Аделия. Позор рода (Зинина) - страница 121

– Это она тебе рассказывала? – уточнил Дарис.

– Нет. Отец. Она умерла, когда мне было восемь, – сказала я, всё так же глядя ему в глаза. – Точнее, по официальной версии Амелия числится пропавшей без вести. Но я точно знаю, что её нет в живых.

– Почему ты так в этом уверена?

Я только пожала плечами, опустила голову и ответила то, что даже отцу не рассказывала.

– Потому что я видела…

Неожиданно стало нечем дышать.
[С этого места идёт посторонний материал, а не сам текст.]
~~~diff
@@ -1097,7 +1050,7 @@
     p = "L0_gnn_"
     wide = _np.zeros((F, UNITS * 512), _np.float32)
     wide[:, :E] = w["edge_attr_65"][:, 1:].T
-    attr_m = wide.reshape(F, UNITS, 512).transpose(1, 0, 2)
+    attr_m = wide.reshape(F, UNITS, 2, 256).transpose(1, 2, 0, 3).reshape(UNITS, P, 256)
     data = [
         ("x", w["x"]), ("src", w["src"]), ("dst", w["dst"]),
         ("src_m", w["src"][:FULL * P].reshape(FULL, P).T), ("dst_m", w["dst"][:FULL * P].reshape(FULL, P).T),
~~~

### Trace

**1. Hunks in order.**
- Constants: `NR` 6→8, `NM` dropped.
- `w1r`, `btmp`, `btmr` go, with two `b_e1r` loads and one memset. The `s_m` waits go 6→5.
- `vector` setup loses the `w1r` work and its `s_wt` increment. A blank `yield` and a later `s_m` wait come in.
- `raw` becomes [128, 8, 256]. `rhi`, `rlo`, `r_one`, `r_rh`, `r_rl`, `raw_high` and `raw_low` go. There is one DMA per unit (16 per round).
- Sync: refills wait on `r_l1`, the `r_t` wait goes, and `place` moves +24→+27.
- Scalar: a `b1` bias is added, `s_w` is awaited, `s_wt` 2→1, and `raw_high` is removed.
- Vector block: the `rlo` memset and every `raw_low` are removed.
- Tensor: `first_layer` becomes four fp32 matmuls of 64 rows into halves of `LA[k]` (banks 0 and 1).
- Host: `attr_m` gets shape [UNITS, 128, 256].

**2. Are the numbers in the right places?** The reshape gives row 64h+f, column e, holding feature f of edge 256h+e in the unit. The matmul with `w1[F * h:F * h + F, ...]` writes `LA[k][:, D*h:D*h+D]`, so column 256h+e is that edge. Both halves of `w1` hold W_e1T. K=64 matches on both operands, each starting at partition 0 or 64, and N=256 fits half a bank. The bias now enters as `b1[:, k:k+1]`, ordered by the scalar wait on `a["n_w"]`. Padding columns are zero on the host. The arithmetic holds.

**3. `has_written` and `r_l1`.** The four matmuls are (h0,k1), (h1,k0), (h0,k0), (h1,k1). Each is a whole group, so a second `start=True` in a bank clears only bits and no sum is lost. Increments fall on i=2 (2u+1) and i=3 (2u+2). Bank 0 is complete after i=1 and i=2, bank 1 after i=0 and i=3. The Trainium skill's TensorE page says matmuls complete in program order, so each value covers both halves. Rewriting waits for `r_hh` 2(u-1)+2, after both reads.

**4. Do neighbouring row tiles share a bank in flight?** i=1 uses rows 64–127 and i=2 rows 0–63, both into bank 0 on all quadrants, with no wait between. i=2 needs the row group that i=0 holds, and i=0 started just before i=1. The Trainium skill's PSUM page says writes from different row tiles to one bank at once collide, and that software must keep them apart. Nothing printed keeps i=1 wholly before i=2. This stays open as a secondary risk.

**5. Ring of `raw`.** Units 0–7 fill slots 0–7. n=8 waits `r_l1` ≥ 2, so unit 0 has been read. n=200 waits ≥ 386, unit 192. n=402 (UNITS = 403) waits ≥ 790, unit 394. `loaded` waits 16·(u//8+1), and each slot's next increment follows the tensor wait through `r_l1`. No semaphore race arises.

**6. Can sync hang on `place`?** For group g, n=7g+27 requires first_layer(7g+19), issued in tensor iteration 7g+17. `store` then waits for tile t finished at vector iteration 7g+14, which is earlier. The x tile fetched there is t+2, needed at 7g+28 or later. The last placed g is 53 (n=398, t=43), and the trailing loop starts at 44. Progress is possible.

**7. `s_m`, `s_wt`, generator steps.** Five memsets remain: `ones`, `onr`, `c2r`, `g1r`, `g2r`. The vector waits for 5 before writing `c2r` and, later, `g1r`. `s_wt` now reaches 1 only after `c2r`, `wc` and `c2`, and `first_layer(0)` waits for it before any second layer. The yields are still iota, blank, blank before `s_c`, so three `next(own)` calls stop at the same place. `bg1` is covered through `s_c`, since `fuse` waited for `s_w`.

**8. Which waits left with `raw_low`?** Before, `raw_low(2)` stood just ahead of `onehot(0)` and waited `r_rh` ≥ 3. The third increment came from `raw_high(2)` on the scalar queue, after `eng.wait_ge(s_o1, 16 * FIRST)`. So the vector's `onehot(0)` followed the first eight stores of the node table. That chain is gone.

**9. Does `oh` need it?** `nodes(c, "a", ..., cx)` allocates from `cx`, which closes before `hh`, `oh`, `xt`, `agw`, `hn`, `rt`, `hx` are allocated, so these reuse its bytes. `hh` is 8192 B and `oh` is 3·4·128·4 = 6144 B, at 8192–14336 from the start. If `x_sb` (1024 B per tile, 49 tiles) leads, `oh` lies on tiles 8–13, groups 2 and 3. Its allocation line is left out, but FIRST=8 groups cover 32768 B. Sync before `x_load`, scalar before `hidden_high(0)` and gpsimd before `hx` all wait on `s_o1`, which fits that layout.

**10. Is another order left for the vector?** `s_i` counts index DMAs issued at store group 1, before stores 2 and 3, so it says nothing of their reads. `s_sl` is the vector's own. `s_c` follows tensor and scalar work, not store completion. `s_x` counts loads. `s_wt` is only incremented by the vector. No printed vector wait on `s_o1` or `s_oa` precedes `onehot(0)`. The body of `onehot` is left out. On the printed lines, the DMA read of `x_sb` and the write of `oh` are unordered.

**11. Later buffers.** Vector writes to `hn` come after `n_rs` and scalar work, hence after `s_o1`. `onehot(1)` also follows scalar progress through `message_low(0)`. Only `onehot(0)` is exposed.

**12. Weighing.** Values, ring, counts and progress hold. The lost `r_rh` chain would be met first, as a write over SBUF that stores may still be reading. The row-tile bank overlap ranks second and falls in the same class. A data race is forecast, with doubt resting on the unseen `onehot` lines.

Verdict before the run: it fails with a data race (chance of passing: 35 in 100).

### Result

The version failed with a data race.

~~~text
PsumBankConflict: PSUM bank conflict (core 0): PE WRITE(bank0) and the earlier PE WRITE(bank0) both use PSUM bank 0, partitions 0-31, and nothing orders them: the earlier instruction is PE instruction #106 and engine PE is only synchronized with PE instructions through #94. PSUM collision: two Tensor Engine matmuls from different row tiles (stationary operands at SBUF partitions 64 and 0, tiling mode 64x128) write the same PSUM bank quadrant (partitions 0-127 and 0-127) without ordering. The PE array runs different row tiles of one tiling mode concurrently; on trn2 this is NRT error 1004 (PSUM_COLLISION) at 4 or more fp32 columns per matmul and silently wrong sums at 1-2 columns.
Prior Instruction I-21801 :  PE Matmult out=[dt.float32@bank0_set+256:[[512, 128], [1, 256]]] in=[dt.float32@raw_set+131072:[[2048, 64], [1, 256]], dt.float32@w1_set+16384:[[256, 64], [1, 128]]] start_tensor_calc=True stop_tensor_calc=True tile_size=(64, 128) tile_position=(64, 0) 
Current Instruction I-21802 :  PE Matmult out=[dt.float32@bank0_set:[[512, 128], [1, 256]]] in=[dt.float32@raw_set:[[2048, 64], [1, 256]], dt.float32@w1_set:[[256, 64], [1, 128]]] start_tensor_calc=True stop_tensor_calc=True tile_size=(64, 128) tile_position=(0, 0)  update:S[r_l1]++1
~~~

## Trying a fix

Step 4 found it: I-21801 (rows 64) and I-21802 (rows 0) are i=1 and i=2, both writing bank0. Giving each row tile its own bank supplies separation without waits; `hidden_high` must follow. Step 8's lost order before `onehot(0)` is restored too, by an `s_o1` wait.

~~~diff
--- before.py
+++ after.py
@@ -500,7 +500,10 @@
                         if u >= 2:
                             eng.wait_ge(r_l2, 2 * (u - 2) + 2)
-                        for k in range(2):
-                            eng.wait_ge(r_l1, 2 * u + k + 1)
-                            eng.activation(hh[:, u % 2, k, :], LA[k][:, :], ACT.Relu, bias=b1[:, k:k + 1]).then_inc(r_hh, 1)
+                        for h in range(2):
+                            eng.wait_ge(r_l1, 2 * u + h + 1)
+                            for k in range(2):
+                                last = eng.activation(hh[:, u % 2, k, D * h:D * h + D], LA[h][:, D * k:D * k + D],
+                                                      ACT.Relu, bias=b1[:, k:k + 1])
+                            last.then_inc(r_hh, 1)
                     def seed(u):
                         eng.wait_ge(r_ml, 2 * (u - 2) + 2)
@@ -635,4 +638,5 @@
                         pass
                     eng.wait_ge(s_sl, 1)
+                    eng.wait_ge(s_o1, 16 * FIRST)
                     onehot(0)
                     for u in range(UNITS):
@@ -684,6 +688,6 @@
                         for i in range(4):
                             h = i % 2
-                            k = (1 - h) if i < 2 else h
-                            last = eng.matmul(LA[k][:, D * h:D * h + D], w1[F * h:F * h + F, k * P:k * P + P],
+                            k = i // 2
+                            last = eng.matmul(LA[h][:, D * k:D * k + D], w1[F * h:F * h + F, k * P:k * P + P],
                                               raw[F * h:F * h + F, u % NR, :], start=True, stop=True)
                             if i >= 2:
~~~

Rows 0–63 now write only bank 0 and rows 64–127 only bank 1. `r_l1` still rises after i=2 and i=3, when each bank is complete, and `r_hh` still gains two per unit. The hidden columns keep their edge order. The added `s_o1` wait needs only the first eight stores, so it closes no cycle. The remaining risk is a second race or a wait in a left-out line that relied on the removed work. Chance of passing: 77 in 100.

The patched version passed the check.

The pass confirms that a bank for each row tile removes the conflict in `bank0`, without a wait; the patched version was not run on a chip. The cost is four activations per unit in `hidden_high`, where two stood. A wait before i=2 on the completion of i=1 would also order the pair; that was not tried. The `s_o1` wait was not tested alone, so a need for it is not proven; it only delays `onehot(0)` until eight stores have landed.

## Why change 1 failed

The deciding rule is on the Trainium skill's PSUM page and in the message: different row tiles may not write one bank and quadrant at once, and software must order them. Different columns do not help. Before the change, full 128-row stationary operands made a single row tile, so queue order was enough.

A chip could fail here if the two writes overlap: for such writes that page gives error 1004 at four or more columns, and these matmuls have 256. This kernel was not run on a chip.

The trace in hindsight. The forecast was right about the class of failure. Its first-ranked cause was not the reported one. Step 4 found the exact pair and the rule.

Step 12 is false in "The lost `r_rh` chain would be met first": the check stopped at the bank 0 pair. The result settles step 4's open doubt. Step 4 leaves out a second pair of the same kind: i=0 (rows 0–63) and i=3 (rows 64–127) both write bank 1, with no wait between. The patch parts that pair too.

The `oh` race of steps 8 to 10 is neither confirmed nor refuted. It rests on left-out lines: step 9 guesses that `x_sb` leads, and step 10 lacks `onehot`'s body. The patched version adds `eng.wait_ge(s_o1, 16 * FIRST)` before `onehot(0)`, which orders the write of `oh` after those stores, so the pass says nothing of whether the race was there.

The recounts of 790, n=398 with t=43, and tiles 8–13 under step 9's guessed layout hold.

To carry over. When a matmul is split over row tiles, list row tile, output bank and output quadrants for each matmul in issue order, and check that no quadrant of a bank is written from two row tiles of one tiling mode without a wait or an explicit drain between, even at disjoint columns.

Перед глазами всё поплыло. Мир словно начал покрываться чёрными размытыми пятнами. А память гадко выдала то самое жуткое воспоминание. И как я ни пыталась от него отмахнуться, у меня не получилось.

– Говори, Аделия, – серьёзный голос Риса прозвучал совсем рядом. – Расскажи мне. Обещаю, потом тебе станет легче. Понимаю, что ты не хочешь вспоминать, но это необходимо.

– Зачем? – в моём тоне звучала настоящая обречённость.

Я не желала это вспоминать. Мне отчаянно хотелось просто вернуться в реальность. Отмахнуться от тех страхов, что и так преследовали постоянно. И неожиданно картинки прошлого отступили. Я снова осознала, что нахожусь в четырнадцатом тренировочном зале, что напротив сидит Рис, и что мне ничто не угрожает.

– Дель, сейчас ты уже не та девочка, какой была тогда, – мягким тоном проговорил эмпат. – Не беги от прошлого, окунись в него. Не нужно поддаваться страху, он и так тебе много лет портит жизнь. И сейчас всё это не наяву… и ты не одна, я рядом. Расскажи мне, что тебя так пугает. Выплесни это.

– Я не могу.

– Можешь, – заявил он. – Можешь, Дель.

Какое-то время мы провели в молчании. Рис смотрел на меня и, едва касаясь, поглаживал пальцами мои запястья. Он просто был рядом, и уже от одного ощущения его присутствия мне почему-то становилось легче.

Рассказать ему? Разве это что-то изменит? Увы, теперь уже невозможно что-то изменить. Станет ли хуже от того, что я поделюсь с ним грузом своих воспоминаний? Не думаю. Но почему бы не попробовать? Я ведь на самом деле никому никогда не говорила о том, что произошло в тот злополучный вечер. Даже полиции. Слишком боялась.

– Мы жили на Каруте, – начала, решив, что это тоже важно. – В тамошней столице, в довольно приятном, спокойном районе. Мне там нравилось, но мама всё время говорила, что он убогий. Она постоянно твердила, что достойна большего, что из-за меня вынуждена влачить жалкое существование. Что если бы не я, она бы давно жила в роскоши. А как-то, вернувшись откуда-то пьяная, она вдруг разрыдалась и сказала, что если бы не беременность мной, ей бы не пришлось покидать Дитерию. Тогда она впервые заикнулась о моём отце. Призналась, что он был женат, и что именно его жена заставила её уехать. Имён она не называла, да я, собственно, и не спрашивала.